(Entries taken from a collection)

+ + + + + + +

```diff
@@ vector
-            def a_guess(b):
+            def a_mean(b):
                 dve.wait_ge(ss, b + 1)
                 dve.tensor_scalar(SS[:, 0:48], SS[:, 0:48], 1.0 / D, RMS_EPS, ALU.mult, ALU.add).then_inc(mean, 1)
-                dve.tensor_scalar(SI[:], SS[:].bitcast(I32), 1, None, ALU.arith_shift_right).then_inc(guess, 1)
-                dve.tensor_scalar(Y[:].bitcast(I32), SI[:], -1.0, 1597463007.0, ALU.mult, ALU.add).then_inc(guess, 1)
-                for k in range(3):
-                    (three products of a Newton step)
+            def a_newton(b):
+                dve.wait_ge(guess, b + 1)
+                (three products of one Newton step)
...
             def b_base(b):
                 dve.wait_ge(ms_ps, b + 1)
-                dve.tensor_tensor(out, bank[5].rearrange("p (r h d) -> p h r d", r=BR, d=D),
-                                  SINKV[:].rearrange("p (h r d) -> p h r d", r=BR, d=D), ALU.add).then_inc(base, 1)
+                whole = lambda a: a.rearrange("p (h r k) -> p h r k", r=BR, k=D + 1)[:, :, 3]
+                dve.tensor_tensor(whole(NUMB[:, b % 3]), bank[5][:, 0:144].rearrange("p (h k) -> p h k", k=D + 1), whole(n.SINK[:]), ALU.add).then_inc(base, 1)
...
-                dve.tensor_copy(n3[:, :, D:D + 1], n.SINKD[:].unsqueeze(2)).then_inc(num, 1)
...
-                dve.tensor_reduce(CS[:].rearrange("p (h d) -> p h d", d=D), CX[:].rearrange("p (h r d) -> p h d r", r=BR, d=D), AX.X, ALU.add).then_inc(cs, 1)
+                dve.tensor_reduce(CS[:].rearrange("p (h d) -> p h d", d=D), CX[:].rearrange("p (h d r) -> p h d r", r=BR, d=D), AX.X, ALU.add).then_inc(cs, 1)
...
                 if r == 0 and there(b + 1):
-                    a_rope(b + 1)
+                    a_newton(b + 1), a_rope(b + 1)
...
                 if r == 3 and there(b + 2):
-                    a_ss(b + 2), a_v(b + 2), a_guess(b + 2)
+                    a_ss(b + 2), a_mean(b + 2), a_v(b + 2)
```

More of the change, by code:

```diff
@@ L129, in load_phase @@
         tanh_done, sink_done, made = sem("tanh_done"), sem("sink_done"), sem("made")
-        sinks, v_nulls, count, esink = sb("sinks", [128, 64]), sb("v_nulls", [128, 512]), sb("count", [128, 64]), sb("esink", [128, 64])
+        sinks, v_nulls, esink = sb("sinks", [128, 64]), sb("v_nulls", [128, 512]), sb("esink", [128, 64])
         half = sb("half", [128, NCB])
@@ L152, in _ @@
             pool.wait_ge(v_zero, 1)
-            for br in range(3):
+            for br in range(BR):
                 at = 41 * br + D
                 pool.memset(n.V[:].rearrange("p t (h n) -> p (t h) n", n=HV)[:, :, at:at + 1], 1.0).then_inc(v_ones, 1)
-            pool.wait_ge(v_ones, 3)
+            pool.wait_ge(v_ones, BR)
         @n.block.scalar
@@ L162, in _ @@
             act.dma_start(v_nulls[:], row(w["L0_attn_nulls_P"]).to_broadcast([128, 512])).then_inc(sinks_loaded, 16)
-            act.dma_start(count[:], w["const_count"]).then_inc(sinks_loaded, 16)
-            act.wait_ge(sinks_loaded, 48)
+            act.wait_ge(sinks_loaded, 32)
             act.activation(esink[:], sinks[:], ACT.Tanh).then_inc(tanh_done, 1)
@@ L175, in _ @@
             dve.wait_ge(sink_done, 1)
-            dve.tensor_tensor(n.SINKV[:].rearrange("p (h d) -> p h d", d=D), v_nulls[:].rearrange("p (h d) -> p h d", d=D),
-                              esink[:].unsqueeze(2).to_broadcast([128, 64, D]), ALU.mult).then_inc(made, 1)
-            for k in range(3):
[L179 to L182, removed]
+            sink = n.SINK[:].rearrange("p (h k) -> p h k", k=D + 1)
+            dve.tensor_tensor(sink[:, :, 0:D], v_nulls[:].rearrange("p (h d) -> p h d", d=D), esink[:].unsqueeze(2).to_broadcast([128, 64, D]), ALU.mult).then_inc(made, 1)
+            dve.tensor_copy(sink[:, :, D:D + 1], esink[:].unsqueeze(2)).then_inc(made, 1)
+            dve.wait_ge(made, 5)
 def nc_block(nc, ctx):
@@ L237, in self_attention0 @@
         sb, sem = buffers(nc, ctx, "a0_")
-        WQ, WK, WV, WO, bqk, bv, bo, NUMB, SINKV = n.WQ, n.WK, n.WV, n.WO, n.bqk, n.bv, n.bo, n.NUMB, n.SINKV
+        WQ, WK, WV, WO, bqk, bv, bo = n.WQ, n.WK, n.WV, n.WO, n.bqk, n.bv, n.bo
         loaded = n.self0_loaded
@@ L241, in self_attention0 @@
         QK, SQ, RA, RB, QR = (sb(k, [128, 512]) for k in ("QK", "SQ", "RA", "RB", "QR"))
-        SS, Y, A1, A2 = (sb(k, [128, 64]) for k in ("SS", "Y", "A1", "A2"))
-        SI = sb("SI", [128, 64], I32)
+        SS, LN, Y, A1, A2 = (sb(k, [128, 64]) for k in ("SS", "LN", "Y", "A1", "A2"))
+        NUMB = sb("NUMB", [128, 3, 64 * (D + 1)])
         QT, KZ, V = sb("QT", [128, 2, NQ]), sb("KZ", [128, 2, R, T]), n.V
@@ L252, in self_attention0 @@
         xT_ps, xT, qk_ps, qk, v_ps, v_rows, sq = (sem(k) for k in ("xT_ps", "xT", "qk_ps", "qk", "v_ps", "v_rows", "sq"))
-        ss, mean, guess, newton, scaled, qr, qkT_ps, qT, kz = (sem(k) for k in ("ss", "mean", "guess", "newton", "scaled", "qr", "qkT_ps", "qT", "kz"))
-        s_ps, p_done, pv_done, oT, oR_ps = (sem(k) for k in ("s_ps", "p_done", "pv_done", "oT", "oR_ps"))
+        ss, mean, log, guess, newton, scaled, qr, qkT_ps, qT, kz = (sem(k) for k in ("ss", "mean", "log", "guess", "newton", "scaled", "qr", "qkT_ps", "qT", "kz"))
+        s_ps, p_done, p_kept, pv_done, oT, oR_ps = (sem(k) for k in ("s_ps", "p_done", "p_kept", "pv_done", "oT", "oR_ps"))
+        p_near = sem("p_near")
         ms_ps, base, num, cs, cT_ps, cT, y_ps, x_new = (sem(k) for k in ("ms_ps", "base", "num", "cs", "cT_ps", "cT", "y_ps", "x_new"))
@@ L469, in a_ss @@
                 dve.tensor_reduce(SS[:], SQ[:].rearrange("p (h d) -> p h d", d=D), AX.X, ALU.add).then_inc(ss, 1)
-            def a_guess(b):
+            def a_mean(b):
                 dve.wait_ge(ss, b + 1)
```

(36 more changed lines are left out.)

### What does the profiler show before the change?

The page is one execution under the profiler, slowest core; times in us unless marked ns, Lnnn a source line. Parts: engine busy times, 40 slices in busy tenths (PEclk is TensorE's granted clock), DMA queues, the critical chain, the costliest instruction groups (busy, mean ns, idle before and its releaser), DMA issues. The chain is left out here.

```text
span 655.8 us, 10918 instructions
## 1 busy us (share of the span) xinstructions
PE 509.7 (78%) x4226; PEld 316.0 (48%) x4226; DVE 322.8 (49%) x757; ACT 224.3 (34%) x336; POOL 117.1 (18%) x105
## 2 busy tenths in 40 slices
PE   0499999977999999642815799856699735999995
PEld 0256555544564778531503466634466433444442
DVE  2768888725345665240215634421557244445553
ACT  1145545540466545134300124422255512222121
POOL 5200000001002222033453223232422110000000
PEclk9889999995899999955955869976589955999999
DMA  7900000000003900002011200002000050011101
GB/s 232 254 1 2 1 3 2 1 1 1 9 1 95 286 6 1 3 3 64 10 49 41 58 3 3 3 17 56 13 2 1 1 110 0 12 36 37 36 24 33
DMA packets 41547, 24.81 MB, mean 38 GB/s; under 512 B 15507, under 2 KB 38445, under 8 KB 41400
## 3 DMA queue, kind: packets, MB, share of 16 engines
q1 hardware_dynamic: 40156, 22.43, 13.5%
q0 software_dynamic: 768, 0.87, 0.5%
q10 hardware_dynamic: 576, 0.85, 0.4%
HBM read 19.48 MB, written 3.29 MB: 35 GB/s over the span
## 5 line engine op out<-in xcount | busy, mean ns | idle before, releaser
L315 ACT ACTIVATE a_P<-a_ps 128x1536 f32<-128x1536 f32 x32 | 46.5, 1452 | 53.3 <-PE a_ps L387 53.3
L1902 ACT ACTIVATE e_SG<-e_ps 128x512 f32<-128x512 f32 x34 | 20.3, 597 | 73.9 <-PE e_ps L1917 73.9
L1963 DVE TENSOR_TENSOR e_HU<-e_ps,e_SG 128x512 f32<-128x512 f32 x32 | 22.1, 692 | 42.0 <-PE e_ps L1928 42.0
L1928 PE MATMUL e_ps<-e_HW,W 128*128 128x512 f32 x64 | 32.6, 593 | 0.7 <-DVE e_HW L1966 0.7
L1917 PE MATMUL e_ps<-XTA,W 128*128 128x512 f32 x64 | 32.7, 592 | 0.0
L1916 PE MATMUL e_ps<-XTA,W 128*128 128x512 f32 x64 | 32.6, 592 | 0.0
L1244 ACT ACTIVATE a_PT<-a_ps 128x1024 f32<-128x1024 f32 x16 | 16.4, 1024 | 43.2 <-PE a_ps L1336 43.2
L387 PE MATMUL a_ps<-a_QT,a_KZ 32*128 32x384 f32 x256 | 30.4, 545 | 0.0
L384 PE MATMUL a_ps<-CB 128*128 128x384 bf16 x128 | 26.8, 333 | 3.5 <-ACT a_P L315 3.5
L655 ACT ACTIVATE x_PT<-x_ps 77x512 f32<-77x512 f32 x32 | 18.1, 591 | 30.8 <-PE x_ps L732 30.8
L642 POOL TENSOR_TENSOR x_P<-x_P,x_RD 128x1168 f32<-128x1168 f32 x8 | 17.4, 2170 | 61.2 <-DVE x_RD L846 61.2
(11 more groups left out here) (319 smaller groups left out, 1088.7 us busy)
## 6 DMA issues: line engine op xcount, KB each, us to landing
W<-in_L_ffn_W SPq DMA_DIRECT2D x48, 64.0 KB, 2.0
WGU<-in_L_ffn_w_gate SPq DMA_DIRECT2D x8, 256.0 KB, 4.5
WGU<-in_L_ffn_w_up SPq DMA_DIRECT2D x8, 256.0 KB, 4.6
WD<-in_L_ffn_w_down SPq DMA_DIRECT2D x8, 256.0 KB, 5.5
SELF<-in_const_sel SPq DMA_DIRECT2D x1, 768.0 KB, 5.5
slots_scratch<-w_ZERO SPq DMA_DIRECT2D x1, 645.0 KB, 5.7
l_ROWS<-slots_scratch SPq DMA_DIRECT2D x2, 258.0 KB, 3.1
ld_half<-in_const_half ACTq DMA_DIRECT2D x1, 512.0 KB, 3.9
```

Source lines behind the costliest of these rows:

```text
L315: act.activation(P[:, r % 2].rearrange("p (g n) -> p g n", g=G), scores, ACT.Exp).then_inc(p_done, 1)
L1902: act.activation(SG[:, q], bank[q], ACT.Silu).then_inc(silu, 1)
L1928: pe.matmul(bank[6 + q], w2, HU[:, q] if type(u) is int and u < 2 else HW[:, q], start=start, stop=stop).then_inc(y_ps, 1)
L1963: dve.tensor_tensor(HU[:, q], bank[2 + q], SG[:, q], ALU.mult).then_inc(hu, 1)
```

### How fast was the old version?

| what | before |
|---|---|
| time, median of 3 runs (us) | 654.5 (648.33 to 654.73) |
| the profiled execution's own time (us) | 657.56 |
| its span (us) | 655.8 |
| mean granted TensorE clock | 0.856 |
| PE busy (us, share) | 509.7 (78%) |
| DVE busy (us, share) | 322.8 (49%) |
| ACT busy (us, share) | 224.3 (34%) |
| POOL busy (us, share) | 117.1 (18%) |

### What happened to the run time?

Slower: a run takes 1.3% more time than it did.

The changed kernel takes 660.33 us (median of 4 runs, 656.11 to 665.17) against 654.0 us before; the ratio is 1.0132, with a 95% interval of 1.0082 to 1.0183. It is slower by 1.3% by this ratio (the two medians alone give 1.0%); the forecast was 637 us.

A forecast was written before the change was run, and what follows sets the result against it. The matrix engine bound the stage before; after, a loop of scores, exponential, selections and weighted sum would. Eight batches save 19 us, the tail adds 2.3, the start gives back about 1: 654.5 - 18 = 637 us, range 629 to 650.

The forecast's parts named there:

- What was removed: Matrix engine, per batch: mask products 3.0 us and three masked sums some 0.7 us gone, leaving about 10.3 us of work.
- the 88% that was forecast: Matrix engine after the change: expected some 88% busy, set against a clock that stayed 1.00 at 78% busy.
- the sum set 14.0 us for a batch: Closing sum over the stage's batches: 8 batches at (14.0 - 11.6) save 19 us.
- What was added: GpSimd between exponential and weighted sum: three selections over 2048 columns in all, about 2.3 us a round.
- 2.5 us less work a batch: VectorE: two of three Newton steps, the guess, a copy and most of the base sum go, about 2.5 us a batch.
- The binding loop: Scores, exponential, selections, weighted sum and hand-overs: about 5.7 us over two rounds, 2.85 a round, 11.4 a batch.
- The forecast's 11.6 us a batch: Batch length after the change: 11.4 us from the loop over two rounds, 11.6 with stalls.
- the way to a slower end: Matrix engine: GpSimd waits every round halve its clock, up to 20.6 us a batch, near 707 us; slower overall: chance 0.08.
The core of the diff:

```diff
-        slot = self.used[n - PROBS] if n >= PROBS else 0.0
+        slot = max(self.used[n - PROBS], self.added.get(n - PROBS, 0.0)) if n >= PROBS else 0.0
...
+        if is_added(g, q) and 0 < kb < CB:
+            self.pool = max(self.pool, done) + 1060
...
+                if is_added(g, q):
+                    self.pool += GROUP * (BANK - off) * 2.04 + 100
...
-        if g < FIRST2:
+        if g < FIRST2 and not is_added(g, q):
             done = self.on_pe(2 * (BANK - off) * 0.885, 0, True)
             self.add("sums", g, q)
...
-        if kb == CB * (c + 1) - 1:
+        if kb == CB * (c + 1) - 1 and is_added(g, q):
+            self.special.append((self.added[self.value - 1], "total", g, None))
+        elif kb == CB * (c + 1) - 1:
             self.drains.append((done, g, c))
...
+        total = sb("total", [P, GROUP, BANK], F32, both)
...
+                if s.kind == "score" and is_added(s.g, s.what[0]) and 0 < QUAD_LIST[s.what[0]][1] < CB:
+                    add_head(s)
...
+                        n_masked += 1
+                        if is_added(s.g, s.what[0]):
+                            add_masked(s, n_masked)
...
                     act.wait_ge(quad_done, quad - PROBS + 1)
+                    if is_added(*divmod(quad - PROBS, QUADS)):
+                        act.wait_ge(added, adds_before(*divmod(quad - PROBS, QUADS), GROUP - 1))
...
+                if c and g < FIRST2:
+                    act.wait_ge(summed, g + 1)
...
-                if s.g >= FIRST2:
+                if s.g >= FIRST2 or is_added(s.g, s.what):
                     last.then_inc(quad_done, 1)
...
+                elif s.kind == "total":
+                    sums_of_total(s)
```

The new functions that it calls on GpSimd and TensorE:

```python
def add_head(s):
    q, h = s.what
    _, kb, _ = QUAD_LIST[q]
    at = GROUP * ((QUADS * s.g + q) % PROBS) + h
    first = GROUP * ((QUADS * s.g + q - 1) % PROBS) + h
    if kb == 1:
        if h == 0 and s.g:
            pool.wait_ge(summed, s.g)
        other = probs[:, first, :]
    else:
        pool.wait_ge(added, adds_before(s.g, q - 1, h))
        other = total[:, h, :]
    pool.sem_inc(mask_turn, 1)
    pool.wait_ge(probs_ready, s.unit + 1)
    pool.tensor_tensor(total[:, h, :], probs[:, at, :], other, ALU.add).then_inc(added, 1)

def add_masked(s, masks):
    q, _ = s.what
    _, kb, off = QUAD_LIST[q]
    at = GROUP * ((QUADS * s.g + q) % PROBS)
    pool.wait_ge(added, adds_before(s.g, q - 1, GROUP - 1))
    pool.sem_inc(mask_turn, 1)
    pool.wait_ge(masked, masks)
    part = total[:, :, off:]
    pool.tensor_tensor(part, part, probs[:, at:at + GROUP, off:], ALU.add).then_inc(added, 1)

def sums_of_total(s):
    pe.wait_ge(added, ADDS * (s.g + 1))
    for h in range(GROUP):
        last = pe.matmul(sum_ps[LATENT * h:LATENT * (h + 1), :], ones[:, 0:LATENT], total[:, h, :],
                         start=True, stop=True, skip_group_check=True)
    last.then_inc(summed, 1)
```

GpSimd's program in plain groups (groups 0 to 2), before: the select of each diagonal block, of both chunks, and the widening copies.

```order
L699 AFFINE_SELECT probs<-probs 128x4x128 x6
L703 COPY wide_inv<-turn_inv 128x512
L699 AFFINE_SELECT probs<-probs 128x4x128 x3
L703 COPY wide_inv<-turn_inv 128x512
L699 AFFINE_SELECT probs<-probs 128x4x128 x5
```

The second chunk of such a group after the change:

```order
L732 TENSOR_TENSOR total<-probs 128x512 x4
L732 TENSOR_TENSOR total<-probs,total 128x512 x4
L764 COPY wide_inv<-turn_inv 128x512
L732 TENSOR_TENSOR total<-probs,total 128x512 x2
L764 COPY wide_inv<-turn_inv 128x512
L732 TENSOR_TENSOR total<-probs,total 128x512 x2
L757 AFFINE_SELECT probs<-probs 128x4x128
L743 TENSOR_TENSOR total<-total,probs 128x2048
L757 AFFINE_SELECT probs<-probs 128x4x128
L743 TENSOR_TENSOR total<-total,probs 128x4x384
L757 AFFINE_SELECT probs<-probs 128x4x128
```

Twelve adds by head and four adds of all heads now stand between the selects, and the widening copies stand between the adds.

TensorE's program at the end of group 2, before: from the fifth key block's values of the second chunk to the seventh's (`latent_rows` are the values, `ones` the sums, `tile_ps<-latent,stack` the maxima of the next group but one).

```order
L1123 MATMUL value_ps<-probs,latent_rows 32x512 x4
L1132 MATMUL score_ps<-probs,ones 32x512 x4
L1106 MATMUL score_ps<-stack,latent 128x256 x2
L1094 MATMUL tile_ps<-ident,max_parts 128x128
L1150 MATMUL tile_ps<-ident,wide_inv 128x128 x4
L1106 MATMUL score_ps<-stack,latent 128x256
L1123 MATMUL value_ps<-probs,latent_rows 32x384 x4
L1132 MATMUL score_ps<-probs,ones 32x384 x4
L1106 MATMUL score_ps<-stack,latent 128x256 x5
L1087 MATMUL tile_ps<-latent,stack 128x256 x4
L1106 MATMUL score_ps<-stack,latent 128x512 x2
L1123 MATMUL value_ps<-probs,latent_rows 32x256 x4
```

+ + + + + + +

How to complete this task → From the entries above, return each line with the word "profiler" in it.

Answer below →
### What does the profiler show before the change?
The page is one execution under the profiler, slowest core; times in us unless marked ns, Lnnn a source line. Parts: engine busy times, 40 slices in busy tenths (PEclk is TensorE's granted clock), DMA queues, the critical chain, the costliest instruction groups (busy, mean ns, idle before and its releaser), DMA issues. The chain is left out here.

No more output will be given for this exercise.